3.WHAT IS HAPPENING NOW?
Although Jamaica is one of the most heavily indebted countries in the world, it has recently been the recipient of climate loans, which have exacerbated Jamaica’s already debilitating debt burden.
The ‘Climate Investment Funds’ (CIFs) are funds to help developing countries pilot low-emissions and climate-resilient development. However, there has been widespread criticism from civil society actors around the world about the funds. Many argue that the World Bank is not the appropriate channel for climate finance because of its poor reputation in the past in the area of climate change. The World Bank has actually increased lending for fossil fuels and continues to finance dirty technologies. In addition, the lack of input of developing countries in the design and promotion of the CIFs has provoked further criticism. The lack of guarantee from the World Bank that the funds will be additional to previously agreed development aid has created fear among the developing world. While the use of loans rather than grants risks increasing Jamaica’s already heavy debt burden.
The UK has lent Jamaica a $10 million climate loan intended to help Jamaica deal with climate change, however many civil society groups argue that the World bank and the UK government should be cancelling Jamaica’s debt, rather than contributing to it through these climate loans. It is widely acknowledged that rich industrialized countries are historically responsible for climate change and that poor developing countries should be given the same opportunities to industrialize without setting limits on their abilities to develop.
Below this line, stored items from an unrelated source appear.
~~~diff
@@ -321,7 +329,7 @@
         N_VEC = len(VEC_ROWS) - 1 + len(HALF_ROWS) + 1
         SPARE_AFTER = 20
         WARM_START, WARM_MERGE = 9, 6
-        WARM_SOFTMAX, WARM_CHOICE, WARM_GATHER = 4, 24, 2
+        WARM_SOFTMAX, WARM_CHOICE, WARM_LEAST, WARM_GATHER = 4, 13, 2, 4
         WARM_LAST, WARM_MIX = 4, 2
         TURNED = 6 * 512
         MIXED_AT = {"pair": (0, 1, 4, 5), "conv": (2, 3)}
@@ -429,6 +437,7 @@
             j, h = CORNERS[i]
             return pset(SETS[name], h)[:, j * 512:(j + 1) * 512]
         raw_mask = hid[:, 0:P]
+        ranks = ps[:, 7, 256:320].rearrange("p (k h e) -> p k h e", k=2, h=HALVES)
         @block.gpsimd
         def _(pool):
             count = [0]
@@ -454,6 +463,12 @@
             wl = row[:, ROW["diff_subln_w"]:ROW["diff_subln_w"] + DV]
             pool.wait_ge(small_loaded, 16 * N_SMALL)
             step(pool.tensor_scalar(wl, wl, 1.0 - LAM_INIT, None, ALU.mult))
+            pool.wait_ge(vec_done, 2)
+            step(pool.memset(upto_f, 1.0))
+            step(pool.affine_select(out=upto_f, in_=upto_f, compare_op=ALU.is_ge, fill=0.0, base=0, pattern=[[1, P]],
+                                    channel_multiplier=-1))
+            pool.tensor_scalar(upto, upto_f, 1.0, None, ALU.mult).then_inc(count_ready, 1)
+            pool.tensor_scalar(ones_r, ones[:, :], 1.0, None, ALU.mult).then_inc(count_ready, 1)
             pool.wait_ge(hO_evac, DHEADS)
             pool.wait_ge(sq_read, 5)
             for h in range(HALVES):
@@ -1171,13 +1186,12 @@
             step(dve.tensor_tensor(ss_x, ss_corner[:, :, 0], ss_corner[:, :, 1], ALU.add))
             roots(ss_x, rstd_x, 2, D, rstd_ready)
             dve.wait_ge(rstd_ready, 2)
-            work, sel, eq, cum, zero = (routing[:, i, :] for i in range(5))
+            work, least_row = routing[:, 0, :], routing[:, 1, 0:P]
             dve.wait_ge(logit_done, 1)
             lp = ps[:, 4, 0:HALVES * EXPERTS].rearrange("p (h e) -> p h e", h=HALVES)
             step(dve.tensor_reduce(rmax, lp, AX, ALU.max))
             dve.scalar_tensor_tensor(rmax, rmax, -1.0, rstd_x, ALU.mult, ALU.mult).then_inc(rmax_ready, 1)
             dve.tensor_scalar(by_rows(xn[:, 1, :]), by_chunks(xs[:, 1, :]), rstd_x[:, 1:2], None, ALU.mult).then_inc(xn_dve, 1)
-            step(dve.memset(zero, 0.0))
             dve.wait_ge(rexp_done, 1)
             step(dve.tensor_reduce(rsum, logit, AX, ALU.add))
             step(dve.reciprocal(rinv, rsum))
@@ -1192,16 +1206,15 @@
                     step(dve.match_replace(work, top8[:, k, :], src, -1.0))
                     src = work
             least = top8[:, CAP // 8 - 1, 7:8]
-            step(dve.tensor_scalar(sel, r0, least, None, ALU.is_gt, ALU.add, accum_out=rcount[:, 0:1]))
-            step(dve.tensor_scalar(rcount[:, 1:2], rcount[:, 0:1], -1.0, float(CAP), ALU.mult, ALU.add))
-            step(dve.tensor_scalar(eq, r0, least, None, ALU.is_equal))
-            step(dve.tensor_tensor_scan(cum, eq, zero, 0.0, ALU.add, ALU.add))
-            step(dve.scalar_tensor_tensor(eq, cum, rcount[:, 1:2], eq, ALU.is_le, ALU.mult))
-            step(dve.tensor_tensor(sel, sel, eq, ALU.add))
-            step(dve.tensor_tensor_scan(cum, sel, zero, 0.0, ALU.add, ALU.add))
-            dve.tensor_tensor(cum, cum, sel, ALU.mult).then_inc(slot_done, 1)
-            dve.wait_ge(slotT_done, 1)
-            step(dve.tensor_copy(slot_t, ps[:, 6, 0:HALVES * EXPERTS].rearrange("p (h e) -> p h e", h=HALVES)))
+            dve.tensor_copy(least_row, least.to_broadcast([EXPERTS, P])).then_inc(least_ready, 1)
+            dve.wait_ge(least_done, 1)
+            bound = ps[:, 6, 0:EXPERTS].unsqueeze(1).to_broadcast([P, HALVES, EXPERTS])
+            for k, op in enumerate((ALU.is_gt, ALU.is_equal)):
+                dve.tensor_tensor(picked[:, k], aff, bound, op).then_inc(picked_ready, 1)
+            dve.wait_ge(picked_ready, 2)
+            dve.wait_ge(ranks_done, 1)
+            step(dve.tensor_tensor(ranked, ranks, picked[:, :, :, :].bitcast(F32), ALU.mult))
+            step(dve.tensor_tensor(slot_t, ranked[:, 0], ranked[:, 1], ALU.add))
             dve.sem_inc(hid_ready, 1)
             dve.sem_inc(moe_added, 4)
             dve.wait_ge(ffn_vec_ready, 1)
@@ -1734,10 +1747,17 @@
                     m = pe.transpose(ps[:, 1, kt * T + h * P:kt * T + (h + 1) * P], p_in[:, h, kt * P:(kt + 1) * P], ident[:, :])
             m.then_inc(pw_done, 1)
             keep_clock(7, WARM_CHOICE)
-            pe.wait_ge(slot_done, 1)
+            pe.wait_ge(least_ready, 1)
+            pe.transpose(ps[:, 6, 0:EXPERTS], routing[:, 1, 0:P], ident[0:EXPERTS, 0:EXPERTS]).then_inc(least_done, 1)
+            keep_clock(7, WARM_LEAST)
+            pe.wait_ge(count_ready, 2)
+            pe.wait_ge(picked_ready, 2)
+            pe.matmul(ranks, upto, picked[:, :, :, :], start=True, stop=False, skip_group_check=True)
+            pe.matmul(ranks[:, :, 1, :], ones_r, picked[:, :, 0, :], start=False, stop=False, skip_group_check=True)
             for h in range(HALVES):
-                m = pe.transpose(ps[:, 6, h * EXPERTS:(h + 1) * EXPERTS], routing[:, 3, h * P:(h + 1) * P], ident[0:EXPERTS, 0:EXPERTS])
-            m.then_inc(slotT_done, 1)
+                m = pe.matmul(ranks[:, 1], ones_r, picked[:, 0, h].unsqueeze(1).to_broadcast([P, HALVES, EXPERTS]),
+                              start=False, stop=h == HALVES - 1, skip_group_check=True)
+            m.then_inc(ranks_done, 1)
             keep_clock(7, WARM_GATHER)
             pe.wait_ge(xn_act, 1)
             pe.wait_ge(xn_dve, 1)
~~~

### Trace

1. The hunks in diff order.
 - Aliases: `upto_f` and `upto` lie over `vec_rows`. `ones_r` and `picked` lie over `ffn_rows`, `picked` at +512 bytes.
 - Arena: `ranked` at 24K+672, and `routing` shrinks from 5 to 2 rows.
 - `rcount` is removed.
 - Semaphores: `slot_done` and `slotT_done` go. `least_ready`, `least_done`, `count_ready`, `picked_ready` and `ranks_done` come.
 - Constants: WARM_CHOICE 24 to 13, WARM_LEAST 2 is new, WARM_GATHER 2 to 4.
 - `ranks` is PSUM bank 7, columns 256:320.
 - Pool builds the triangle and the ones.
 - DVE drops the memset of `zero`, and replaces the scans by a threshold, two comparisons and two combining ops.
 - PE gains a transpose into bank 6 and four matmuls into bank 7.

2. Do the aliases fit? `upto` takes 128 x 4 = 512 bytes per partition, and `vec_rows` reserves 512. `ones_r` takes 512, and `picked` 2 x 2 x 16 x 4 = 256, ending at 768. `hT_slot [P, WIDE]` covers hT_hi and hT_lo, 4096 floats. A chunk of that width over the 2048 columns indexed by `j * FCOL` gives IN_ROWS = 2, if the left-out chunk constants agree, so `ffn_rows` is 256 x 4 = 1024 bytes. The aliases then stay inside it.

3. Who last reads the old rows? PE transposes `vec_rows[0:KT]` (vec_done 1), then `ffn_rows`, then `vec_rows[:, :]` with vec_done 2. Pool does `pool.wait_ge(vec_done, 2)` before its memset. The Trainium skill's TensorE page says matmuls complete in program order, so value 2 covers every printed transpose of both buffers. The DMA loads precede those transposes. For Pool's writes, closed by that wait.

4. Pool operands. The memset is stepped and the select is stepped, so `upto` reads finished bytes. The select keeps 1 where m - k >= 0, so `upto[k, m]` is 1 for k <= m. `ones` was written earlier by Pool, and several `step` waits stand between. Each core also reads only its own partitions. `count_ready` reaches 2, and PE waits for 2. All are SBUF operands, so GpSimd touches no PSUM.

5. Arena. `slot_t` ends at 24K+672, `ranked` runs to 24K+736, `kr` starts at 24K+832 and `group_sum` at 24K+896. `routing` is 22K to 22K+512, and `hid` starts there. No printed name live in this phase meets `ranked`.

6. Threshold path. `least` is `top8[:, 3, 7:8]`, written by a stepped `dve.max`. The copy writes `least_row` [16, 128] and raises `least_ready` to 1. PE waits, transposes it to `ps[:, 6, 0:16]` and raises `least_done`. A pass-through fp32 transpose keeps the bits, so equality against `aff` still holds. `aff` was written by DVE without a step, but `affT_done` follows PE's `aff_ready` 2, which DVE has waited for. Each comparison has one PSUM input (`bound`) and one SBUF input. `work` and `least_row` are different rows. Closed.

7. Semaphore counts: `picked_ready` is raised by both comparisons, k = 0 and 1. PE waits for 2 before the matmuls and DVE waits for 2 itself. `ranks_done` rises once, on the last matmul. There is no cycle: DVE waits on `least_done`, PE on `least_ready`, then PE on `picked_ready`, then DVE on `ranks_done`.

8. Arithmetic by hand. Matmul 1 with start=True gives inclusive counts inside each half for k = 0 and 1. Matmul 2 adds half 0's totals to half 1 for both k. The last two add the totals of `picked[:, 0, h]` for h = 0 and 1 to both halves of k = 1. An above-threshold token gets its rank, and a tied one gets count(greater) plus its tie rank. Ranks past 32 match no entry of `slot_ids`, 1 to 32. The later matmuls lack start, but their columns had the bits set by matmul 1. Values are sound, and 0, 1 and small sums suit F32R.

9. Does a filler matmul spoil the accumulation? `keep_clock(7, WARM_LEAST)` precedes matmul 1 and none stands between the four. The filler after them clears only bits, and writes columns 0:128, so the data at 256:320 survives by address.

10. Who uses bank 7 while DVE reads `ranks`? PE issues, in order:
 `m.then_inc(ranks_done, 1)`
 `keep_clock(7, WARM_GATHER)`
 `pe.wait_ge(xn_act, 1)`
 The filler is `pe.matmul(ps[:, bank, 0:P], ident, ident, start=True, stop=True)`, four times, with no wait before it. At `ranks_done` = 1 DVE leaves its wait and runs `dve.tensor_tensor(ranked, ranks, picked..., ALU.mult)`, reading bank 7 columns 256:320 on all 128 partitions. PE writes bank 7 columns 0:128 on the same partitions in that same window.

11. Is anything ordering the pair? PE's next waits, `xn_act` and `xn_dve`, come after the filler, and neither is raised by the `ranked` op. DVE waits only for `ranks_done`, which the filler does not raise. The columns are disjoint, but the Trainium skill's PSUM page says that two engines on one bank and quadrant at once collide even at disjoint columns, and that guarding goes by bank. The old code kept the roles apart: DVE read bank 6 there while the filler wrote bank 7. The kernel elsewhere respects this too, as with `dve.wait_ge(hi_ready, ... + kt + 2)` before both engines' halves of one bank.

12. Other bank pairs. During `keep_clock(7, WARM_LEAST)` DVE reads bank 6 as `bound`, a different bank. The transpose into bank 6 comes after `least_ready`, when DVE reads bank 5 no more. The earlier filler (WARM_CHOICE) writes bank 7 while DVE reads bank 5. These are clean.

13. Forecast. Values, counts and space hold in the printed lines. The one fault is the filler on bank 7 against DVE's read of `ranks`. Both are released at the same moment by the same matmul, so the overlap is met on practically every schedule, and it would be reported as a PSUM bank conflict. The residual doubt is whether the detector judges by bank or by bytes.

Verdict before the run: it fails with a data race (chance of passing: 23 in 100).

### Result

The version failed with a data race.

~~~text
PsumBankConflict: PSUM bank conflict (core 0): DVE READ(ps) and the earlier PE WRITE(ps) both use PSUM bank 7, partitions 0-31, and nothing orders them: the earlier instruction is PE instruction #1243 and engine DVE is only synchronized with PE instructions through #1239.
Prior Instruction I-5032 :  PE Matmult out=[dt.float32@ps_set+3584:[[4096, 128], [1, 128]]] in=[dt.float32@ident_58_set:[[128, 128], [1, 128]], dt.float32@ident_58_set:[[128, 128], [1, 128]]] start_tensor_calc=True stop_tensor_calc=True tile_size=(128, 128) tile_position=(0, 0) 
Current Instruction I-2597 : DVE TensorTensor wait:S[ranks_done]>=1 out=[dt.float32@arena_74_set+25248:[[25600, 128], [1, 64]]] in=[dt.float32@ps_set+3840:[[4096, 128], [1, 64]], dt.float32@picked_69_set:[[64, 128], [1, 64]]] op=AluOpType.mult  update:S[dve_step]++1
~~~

Developed countries should take responsibility to address climate change, as they are in a better position to do so, allowing Jamaica to deal with its domestic problems.
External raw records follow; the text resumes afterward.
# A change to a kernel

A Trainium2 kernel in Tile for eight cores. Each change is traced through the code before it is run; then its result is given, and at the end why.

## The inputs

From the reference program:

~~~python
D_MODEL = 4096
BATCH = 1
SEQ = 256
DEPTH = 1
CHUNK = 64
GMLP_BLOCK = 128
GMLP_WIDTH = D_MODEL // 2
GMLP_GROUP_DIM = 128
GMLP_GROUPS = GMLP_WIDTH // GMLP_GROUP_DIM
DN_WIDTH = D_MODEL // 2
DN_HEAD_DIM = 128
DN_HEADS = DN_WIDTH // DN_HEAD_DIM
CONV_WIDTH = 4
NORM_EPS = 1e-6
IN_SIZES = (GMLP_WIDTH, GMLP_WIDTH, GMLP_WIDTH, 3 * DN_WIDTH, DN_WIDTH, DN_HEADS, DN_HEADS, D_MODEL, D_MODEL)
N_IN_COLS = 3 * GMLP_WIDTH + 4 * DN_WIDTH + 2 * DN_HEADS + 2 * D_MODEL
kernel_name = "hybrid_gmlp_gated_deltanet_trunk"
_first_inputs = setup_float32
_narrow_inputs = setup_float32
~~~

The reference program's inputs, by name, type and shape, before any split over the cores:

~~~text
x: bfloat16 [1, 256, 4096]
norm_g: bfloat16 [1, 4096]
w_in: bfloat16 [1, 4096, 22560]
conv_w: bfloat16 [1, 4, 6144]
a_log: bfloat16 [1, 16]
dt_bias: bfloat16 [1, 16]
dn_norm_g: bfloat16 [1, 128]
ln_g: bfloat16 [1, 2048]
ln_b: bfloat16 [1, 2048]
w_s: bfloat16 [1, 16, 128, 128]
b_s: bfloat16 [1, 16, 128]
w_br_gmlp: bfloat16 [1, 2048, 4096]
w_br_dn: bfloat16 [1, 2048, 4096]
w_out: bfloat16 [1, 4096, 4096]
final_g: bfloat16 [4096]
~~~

Africa has also been the recipient of huge amounts of loans to cope with the impact of climate change. The money will be spent on schemes to install solar power plants and encouraging investment in low-carbon transport. These loans cause the debt problems in these countries to worsen. Loans should be focused on ensuring that these indebted countries can deal with these debt problems and help them to provide better social services to their citizens.
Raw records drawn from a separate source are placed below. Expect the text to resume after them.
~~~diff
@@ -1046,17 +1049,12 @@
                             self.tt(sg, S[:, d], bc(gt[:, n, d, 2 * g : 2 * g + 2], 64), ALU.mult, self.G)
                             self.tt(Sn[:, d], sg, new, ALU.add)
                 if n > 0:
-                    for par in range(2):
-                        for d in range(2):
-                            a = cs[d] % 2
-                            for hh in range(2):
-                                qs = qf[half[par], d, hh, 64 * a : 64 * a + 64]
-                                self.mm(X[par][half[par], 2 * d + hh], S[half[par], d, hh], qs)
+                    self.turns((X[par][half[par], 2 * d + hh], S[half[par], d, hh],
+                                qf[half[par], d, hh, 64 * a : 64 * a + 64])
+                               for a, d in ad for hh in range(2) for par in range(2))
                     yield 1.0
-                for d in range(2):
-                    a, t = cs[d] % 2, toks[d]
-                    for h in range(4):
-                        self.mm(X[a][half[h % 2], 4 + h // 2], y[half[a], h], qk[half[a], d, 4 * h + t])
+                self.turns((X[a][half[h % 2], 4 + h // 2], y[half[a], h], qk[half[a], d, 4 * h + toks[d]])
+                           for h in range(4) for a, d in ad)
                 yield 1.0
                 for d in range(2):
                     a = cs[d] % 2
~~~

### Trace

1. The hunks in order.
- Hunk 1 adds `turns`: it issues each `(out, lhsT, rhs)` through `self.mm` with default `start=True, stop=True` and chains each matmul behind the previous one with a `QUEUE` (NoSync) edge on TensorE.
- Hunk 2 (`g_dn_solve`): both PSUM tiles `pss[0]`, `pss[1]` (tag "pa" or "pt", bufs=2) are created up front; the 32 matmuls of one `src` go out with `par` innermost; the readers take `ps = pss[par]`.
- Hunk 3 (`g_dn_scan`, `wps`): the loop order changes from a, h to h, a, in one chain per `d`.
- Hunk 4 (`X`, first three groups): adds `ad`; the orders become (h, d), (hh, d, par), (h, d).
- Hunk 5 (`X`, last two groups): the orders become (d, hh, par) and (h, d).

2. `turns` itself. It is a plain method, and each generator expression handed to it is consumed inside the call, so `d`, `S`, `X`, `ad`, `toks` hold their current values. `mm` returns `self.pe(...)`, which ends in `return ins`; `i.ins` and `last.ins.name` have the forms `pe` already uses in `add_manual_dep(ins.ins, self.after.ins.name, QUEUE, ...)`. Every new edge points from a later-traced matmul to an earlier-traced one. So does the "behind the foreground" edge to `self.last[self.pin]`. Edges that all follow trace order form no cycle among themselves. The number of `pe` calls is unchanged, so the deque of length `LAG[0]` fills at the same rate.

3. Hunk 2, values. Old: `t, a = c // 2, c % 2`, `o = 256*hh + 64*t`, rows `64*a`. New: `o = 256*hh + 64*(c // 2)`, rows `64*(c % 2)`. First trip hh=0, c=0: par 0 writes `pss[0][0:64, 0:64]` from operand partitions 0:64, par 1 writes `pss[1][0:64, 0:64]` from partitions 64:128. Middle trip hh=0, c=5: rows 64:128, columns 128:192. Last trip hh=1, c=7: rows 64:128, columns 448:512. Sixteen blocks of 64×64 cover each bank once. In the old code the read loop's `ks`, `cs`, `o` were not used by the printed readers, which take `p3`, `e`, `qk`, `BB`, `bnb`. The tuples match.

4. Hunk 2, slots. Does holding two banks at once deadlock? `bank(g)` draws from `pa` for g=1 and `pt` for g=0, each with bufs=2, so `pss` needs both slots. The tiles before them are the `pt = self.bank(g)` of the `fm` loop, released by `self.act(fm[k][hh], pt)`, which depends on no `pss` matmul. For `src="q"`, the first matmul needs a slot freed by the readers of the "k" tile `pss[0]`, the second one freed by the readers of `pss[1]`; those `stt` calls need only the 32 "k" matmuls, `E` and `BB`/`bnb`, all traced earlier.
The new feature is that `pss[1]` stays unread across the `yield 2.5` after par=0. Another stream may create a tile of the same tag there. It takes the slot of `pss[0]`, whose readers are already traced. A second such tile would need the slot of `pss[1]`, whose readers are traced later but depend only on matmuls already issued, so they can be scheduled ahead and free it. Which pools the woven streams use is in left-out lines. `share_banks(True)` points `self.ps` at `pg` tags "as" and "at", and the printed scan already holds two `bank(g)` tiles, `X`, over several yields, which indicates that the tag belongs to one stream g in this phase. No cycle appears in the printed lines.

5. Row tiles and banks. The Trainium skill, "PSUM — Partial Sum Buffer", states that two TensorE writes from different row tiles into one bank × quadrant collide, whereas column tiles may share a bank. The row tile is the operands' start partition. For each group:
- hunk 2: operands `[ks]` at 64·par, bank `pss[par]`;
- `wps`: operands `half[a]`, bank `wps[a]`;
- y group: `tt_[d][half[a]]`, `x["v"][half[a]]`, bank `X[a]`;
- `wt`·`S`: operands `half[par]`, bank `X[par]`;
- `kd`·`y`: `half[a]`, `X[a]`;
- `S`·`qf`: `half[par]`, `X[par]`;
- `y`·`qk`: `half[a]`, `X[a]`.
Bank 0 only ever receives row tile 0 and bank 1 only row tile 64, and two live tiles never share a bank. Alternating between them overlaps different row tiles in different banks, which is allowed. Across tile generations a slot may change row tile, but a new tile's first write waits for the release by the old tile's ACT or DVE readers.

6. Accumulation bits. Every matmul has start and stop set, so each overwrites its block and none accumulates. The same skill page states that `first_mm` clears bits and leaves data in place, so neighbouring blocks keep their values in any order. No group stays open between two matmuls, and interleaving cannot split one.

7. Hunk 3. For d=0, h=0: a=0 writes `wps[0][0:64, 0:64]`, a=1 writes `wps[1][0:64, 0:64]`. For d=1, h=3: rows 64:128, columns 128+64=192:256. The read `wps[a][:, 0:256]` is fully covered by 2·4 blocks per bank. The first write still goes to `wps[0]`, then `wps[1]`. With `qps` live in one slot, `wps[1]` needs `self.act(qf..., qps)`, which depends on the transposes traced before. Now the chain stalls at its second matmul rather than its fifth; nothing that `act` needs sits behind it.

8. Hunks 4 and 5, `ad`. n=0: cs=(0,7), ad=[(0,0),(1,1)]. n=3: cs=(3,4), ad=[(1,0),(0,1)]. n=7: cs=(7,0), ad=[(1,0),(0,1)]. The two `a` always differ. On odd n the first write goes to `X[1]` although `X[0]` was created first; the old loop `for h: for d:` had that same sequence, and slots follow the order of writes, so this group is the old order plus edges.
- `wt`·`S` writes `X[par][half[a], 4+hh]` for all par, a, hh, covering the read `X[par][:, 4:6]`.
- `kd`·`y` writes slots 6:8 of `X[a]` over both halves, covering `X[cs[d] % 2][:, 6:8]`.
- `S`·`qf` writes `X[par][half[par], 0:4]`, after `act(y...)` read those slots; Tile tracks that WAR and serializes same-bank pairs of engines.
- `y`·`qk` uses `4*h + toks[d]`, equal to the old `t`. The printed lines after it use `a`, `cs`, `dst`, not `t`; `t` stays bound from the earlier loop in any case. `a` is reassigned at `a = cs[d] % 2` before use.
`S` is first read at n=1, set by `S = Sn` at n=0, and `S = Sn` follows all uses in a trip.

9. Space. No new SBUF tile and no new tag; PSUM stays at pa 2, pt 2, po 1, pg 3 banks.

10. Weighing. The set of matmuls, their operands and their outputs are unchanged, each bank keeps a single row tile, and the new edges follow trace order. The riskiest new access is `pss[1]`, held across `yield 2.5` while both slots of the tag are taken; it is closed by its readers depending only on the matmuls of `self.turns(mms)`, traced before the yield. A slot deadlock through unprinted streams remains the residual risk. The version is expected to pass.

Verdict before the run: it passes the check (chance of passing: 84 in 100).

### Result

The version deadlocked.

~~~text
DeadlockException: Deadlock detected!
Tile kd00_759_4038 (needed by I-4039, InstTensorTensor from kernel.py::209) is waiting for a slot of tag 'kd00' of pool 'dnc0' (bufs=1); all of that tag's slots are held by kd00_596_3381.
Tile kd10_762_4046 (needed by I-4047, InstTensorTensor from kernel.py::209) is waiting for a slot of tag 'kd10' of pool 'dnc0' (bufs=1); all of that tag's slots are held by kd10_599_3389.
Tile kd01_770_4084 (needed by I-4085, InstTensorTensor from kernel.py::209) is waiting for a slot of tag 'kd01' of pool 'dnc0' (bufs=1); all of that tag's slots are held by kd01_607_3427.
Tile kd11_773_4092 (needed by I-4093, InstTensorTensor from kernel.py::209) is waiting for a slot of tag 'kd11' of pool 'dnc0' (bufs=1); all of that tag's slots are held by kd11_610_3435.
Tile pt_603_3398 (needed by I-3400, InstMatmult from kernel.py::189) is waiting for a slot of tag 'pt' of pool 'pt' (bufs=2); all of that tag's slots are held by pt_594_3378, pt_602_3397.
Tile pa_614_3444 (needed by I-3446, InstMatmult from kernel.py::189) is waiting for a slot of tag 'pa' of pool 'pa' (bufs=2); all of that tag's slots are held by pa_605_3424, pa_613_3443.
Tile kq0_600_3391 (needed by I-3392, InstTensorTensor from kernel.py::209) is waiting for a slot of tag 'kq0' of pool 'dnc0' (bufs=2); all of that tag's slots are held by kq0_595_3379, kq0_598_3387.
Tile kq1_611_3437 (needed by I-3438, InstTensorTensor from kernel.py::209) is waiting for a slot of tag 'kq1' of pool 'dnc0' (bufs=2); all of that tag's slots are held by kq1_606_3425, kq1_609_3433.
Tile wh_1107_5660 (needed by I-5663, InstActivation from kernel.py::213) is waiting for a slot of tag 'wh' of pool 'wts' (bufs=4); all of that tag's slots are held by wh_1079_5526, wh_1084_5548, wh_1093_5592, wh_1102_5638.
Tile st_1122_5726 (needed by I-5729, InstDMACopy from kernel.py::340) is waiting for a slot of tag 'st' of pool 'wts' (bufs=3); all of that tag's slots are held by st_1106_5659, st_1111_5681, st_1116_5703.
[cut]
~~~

Following the recent financial crisis, many of the most heavily indebted countries are already in a vulnerable economic position, and these loans for climate finance have the potential to push these countries further towards economic collapse. It has been discovered that only one sixth of the pledged funds from the World Bank will be delivered as grants and over one third of CIF funding is channeled to the private sector. It has been found that, all too often, public funds intended for climate and development purposes in the poorest countries are being used instead for subsidizing high and middle income countries’ private sectors. It is important that countries such as Jamaica are provided with means to address their excessive debt situation. By contributing to Jamaica’s already unsustainable debt burden, these loans have debilitated the Jamaican government’s ability to provide basic rights and services to its citizens.
The debt situation today in Jamaica continues to be alarming and continues to restrict economic growth by drawing heavily upon resources that could be put to more productive use. In order to improve the economic situation, policies aimed at sustainable growth, such as a greater investment in education, have to be implemented to increase human capital and the labor force’s productivity.